I’ve long thought of postmodernism as, at its core, a deep toleration for difference and otherness. That’s a simplistic reduction, of course, but this toleration of otherness is turning into an intensified, angry rejection of difference and otherness and the attempt to overcome the problem of difference, not by rational argument or toleration, but by the sheer exertion of power, by the politics of fear, and by a polemics steeped in rhetoric but devoid of substance.
Post-postmodernism is tribalism to the extreme and with gloves off. It might just be the ultimate extension or intensification of post-modernism. It’s postmodern to the extent that it accepts the reality of difference and the reality of tribalism, “language-games,” and unique standpoints (unlike modernism, it doesn’t seek to transcend those boundaries). But it is post-postmodern in it is not chastened by epistemic humility, but hardened by certainty. In the post-postmodern mood, there may be a recognition that we don’t have the Absolute Truth, but that doesn’t make any difference, because we don’t care. It doesn’t change the way we relate to others; it doesn’t change the way we understand our place in the world. It isn’t chastened by difference and otherness, but angered by it. It isn’t motivated by peace, but by war.

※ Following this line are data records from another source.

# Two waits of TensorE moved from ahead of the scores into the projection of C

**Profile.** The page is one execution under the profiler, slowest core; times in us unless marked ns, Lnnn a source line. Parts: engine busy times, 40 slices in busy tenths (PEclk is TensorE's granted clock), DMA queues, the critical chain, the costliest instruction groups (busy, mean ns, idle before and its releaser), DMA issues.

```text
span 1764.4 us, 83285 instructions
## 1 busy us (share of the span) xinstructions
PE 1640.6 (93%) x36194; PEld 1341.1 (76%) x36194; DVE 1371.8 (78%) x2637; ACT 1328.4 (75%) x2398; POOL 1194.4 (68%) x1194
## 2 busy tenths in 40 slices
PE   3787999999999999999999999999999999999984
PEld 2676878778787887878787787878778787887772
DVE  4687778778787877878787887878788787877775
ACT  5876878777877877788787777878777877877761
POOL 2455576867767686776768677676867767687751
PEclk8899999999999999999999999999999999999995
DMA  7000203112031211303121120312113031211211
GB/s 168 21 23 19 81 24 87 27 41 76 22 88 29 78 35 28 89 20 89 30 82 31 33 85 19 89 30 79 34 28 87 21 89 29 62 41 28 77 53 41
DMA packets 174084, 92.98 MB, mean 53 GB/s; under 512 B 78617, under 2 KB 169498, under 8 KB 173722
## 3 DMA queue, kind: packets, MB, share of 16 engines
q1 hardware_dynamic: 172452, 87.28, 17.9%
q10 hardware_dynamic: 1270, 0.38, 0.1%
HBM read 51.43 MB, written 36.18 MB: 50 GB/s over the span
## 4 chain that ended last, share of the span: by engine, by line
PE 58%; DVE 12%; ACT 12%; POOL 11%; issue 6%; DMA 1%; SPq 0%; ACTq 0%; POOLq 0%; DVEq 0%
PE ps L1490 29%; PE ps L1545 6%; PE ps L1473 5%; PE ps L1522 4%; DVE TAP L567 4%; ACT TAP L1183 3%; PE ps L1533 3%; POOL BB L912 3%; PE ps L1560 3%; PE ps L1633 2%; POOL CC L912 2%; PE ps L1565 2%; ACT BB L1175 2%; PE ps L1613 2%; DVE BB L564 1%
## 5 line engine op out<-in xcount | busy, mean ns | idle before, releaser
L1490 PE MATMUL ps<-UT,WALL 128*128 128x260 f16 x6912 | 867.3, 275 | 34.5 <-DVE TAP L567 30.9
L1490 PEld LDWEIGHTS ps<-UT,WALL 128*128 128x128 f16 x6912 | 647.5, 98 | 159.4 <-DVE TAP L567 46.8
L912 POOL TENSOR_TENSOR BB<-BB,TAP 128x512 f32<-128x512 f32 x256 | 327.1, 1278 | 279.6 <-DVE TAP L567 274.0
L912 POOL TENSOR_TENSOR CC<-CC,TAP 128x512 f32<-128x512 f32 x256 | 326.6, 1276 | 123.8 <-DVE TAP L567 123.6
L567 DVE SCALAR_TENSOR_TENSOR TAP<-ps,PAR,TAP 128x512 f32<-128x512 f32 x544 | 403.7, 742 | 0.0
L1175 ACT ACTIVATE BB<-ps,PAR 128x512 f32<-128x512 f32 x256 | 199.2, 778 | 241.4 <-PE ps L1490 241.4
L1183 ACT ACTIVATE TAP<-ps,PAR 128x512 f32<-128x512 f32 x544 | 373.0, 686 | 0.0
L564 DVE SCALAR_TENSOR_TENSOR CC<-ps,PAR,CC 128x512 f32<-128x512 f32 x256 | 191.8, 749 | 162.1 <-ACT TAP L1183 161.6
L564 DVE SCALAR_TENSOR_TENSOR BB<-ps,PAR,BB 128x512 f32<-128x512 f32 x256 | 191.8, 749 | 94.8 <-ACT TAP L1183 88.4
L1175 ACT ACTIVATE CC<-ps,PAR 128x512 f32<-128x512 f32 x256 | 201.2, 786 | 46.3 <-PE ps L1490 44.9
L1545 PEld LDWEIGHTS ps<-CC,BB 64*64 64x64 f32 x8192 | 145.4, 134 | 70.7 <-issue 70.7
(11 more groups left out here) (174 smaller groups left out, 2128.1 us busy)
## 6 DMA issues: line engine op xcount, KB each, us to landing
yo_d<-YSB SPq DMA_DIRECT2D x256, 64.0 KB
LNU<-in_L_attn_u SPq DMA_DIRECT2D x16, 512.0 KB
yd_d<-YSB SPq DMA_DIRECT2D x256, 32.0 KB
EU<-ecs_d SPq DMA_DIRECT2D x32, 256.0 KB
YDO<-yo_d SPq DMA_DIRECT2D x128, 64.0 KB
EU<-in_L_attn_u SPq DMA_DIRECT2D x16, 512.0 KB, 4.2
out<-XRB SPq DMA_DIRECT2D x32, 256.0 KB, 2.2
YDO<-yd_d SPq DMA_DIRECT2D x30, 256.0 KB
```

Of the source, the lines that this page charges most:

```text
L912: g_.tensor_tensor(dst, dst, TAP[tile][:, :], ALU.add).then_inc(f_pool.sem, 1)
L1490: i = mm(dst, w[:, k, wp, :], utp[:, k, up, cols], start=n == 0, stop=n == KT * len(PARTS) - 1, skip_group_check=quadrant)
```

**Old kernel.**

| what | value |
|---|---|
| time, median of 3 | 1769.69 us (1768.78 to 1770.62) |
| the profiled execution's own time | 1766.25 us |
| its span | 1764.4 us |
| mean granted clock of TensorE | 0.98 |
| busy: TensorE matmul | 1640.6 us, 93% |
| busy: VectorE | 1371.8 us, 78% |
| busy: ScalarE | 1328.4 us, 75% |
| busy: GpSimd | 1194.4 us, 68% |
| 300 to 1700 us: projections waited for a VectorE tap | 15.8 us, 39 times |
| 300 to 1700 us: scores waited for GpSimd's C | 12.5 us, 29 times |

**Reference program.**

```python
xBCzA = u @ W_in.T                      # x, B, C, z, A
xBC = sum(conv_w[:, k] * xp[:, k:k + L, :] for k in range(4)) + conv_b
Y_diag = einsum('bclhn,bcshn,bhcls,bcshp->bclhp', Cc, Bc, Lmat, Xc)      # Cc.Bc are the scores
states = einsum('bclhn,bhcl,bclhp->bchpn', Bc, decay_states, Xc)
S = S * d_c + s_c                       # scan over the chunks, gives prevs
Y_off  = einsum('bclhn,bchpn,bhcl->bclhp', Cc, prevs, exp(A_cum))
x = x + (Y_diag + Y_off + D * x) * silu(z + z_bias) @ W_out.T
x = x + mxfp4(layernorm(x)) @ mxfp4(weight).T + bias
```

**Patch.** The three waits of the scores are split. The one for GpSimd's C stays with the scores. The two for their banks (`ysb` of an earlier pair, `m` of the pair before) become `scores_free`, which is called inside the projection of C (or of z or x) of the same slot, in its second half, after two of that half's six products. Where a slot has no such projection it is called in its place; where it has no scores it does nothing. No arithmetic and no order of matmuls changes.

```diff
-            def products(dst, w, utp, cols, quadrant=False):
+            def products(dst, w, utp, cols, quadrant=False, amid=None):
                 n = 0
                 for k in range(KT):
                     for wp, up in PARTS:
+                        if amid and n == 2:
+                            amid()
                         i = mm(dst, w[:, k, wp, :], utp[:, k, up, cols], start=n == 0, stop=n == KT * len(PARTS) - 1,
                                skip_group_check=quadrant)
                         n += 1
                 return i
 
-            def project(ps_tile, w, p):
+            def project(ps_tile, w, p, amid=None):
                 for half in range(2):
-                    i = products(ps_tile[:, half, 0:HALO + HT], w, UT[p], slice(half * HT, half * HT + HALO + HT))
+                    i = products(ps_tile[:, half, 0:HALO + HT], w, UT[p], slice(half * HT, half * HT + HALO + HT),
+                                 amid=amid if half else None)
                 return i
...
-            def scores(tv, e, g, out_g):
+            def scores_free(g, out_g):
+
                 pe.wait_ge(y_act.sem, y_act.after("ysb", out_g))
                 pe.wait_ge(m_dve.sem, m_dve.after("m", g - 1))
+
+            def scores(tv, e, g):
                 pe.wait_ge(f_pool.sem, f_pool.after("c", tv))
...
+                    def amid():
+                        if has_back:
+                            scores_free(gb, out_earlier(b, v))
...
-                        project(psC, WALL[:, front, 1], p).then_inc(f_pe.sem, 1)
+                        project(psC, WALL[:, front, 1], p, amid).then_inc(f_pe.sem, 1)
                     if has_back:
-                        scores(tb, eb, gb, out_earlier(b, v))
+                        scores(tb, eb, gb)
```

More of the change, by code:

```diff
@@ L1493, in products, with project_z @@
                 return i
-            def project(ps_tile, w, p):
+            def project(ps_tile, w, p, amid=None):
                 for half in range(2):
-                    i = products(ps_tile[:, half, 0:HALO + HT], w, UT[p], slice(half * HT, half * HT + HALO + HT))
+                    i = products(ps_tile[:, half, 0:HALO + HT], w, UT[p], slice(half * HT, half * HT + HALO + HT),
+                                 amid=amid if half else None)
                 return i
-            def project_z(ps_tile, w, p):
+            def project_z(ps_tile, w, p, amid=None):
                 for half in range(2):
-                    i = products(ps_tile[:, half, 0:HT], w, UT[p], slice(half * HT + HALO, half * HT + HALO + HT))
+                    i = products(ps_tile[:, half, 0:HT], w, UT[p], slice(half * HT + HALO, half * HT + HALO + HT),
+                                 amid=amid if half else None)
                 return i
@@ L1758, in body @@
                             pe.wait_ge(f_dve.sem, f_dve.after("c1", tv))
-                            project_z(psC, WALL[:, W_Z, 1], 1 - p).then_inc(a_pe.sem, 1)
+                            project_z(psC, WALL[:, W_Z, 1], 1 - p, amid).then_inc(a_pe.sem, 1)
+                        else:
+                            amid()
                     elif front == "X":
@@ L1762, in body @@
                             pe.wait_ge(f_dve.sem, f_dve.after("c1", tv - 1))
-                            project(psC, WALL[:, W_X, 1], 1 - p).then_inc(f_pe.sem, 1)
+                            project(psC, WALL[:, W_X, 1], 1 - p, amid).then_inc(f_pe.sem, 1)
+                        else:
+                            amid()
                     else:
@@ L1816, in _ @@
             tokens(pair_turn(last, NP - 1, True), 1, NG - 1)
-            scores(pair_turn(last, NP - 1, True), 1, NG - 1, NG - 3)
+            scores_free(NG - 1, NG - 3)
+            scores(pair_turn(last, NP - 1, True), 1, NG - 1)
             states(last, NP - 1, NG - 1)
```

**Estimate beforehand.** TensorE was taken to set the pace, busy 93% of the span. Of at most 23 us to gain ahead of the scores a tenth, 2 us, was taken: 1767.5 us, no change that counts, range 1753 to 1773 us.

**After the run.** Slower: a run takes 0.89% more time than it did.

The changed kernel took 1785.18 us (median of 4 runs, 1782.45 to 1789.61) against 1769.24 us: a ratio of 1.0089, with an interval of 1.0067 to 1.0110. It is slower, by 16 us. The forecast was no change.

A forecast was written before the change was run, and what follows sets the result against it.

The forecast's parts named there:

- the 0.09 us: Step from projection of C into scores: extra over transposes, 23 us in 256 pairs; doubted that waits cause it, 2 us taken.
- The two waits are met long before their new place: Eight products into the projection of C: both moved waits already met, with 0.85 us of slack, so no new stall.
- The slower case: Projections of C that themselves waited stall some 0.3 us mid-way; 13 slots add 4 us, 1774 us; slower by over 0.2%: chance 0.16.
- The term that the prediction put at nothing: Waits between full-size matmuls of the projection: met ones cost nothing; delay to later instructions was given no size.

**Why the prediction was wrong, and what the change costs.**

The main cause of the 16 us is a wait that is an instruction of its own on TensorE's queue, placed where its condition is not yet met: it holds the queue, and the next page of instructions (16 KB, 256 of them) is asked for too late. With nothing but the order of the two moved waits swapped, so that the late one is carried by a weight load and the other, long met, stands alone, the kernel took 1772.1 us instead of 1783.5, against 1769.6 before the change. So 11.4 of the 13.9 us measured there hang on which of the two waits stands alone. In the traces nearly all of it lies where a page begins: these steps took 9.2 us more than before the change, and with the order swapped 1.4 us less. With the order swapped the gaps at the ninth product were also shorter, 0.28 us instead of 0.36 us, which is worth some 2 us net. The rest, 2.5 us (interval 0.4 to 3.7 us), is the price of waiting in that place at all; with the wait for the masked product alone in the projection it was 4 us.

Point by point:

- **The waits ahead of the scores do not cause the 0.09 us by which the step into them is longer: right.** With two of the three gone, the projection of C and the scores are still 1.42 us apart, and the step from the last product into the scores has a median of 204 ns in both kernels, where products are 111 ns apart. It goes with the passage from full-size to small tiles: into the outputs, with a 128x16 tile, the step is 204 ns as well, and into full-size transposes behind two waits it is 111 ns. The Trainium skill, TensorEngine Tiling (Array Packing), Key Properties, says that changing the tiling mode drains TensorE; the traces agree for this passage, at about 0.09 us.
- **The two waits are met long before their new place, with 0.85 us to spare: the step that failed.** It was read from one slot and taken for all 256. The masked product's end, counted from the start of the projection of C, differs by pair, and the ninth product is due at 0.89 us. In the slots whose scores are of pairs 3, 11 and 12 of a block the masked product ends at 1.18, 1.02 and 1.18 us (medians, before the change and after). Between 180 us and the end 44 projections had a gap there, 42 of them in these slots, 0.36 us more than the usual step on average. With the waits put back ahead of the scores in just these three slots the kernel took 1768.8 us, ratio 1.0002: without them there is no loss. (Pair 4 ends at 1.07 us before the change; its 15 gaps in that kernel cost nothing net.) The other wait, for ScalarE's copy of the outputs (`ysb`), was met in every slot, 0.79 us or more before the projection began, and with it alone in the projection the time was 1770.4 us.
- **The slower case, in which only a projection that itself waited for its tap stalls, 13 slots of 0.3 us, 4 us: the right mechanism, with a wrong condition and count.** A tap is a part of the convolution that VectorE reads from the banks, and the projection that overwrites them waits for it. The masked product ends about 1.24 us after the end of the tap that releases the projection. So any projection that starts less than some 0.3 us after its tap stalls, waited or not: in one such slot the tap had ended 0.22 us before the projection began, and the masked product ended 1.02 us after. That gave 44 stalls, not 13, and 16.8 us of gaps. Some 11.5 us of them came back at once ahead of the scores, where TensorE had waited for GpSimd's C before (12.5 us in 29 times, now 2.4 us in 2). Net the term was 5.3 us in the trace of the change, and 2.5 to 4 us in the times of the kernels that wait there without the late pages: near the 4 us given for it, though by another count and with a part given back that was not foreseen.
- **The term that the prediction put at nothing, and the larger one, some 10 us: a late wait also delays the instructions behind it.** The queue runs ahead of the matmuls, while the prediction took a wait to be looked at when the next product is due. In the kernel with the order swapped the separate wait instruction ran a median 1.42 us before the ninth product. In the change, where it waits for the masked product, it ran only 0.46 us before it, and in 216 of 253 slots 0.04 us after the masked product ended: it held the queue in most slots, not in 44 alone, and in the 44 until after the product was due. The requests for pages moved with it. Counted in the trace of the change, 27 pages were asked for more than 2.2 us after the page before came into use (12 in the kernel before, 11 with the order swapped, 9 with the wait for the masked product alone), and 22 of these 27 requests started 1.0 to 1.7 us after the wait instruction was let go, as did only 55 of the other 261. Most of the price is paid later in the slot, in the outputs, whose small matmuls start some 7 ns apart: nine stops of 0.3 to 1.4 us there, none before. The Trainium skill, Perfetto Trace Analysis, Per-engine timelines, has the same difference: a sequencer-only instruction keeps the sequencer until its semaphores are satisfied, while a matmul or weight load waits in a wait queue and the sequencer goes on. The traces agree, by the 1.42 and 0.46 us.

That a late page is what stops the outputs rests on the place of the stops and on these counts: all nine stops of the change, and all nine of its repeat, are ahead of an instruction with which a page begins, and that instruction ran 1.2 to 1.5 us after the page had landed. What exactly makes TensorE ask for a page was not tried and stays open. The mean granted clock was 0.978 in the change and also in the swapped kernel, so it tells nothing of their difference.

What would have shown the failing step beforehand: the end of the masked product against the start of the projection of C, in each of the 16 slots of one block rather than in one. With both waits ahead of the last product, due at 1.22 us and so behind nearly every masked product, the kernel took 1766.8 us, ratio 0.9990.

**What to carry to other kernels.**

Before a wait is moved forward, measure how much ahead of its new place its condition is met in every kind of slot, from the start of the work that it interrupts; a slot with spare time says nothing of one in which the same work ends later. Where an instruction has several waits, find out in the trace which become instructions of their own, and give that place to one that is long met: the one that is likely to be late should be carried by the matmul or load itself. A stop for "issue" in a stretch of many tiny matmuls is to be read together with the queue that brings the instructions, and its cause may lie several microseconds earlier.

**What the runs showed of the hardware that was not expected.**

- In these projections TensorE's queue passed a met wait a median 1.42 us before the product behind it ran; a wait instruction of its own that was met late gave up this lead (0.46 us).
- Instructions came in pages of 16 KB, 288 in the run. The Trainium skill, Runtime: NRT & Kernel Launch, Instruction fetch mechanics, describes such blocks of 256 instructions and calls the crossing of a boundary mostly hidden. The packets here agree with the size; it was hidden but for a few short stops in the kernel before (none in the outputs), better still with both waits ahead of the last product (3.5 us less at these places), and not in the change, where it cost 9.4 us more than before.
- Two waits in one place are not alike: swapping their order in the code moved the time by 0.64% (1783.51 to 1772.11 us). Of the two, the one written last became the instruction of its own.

I’m still learning my way through what this shift from postmodernism to metamodernism means and entails, but it essentially looks to me like the logical conclusion that was always warned about with postmodernism: you can’t have multiple truths, eventually someone’s “truth” prevails over against the others, which isn’t this all of the history of man? The issue now is that we have a of society of people who think and interact in this way. What emerges is anyone’s guess and still formulating to some degree.